As certezas de Hartman se confirmam à mesma medida que também desmoronam no seu encontro com Gana e os fortes que serviram de entreposto para o tráfico humano. Visitas a monumentos históricos, como o forte de Elmina, além do seu encontro com os arquivos documentais, as rotas de tráfico do interior ao litoral, onde os tumbeiros aguardavam a “carga humana”, vão se apresentando como uma narrativa possível de como se percebe essa história do outro lado do Atlântico, no solo recriado pelo imaginário dos herdeiros da diáspora, a mítica África.
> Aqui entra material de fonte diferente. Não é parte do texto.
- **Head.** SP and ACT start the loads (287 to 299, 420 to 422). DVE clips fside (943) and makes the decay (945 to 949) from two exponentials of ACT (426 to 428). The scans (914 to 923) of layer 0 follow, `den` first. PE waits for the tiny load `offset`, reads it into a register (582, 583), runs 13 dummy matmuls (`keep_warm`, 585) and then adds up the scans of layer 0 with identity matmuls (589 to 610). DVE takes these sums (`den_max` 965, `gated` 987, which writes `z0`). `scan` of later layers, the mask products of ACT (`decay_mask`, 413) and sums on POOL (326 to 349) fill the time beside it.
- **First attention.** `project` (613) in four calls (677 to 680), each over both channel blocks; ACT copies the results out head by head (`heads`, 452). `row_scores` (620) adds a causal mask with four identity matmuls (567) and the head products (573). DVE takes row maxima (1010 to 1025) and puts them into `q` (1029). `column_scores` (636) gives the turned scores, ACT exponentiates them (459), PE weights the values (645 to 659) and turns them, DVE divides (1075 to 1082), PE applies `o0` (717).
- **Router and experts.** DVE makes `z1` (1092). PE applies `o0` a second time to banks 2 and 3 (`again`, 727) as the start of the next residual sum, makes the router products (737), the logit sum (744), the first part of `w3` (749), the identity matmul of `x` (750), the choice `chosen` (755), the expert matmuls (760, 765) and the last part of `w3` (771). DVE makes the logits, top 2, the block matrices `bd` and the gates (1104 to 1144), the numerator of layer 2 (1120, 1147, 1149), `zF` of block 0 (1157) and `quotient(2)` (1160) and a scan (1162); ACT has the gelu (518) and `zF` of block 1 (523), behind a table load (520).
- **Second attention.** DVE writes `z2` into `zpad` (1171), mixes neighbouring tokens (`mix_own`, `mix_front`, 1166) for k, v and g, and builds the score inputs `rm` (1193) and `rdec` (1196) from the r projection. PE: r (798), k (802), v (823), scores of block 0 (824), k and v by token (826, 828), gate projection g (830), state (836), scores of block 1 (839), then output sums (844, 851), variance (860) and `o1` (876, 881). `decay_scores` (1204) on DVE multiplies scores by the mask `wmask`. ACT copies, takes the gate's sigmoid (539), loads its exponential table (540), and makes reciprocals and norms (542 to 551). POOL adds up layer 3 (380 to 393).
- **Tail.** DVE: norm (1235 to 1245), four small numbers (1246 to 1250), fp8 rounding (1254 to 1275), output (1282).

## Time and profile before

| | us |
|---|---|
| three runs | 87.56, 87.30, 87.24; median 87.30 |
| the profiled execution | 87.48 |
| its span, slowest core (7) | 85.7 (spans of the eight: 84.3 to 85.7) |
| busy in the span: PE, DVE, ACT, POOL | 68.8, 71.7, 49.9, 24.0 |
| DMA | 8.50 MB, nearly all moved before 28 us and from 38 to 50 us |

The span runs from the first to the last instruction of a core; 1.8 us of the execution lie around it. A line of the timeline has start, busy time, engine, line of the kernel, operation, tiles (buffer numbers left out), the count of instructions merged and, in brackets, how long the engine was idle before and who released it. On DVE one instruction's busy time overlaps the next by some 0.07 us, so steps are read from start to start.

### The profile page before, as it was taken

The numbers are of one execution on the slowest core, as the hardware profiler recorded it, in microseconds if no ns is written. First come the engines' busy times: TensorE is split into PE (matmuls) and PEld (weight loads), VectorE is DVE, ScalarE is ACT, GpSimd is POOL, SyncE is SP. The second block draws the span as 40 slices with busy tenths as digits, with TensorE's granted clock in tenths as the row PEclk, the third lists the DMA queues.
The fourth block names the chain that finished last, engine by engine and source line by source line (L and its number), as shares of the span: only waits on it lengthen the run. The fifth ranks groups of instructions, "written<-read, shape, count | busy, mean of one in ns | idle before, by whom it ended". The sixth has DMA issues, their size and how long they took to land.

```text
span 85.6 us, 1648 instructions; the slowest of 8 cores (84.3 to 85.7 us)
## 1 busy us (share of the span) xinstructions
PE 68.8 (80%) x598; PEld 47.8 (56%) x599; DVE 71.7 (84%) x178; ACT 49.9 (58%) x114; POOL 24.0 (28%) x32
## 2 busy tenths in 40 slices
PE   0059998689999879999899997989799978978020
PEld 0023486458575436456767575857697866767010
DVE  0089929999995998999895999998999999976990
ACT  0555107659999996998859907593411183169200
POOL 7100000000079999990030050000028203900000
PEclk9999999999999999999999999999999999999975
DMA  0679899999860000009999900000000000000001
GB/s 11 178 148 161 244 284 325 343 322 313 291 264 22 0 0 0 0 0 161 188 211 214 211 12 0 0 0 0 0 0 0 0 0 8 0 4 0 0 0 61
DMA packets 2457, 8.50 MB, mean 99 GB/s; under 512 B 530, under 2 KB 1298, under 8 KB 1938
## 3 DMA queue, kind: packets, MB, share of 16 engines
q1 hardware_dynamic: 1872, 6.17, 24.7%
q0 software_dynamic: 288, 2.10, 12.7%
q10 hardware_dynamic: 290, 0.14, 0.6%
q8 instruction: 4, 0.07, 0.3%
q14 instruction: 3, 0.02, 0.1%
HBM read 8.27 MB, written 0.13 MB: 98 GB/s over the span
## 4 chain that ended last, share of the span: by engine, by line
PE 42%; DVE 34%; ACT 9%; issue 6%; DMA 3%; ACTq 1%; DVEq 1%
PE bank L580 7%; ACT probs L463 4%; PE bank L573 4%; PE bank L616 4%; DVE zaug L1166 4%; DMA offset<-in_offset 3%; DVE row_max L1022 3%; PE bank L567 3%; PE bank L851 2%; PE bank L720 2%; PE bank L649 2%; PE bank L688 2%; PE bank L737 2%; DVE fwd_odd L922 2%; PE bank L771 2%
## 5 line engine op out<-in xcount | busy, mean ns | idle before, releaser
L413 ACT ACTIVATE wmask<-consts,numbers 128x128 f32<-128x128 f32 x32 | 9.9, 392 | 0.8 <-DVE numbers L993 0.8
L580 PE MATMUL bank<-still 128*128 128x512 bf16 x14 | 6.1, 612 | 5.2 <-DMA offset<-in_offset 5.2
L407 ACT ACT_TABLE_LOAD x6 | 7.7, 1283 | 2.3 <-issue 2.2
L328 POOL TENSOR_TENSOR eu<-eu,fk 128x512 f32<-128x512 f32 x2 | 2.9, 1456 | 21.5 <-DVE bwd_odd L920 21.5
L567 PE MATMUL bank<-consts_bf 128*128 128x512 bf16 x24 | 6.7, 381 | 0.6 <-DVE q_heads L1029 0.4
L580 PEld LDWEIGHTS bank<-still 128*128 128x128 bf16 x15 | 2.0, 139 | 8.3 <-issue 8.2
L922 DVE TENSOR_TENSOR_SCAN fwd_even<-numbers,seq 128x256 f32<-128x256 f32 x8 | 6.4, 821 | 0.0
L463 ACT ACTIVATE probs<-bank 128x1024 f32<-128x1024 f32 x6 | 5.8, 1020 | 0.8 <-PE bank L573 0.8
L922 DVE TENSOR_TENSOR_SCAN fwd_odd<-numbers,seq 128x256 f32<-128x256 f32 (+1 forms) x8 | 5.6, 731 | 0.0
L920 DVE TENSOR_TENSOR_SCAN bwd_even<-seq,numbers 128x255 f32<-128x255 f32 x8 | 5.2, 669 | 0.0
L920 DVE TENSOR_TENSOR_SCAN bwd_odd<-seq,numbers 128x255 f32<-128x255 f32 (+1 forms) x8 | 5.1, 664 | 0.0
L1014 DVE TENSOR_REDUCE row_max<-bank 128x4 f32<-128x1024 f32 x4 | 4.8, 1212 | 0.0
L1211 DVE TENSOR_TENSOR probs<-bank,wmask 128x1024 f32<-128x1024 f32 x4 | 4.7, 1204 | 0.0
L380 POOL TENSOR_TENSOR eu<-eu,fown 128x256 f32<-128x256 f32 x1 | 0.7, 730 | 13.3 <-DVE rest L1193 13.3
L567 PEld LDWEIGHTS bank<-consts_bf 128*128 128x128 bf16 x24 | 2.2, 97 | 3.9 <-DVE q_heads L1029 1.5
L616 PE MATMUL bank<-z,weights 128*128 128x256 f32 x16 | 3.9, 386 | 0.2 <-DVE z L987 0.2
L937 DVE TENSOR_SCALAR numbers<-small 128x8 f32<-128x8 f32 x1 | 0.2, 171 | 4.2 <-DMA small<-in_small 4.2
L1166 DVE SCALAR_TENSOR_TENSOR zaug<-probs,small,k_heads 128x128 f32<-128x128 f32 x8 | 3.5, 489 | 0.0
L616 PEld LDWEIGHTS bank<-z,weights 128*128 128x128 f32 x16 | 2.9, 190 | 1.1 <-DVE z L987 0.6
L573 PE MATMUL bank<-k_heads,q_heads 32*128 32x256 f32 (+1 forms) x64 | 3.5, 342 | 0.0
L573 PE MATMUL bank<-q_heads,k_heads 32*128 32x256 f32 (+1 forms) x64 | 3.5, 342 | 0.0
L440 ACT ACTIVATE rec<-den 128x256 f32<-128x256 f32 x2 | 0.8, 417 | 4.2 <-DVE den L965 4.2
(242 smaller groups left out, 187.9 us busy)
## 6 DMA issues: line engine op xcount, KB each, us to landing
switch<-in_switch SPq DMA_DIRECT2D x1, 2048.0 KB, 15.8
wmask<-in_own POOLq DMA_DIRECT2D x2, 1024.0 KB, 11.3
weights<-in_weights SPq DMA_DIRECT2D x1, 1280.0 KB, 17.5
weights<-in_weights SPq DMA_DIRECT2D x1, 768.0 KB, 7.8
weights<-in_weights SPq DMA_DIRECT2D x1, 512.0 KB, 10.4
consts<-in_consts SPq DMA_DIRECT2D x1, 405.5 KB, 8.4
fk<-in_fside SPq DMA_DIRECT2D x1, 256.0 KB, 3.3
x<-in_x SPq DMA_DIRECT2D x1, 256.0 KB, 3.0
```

Ao chegar a Elmina, Hartman sente o desprezo das pessoas que estão à sua volta quando escuta uma voz lhe dizer “Não há nada aqui para você”. Ou quando um senhor octogenário lhe pergunta: “É negra ou preta?”. Chegaram os americanos para chorar pelos mortos, mas isso já faz tanto tempo…

Hartman desejava estar em Gana para se sentir acolhida como parte daquele lugar, mas se descobre uma eterna estrangeira. Às vezes, ela é vista como uma “pessoa branca” por seu status social e econômico. Depois, descobre que se trata apenas de uma retórica. Em pouco tempo, percebe que o racismo grassa ali também, seja no tratamento dado por comerciantes estrangeiros aos locais, seja pelos próprios ganenses acostumados a favorecer pessoas brancas em bancos e supermercados, por exemplo.

Se a barbárie tão desumana prosperou por tanto tempo é porque o empreendimento colonial europeu maximizou cisões e desigualdades que já existiam naquela paisagem. Se alguém precisou deixar o continente, desumanizado e objetificado, os que ficaram enriqueceram com montanhas de búzios que depois se mostraram imprestáveis.

É nas contradições dessa narrativa cruel e ainda central nas nossas vidas que residem a força e a beleza desse livro. “Eu sou a lembrança de doze milhões que cruzaram o Atlântico e de que o passado ainda não acabou”, escreve Hartman.

O passado não acabou porque entre nós existe Vila Cruzeiro, Jacarezinho, Gamboa. Não acabou porque mulheres continuam a ser resgatadas de lares onde servem em condição de escravidão, e seus opressores repetem: “Era como se fosse da família”. Cativos sempre pertenceram a alguma família.

É preciso ler e debater porque há esperança na história, como nos diz a autora: “Com que finalidade alguém evoca o fantasma da escravidão se não para incitar as esperanças de transformar o presente?”.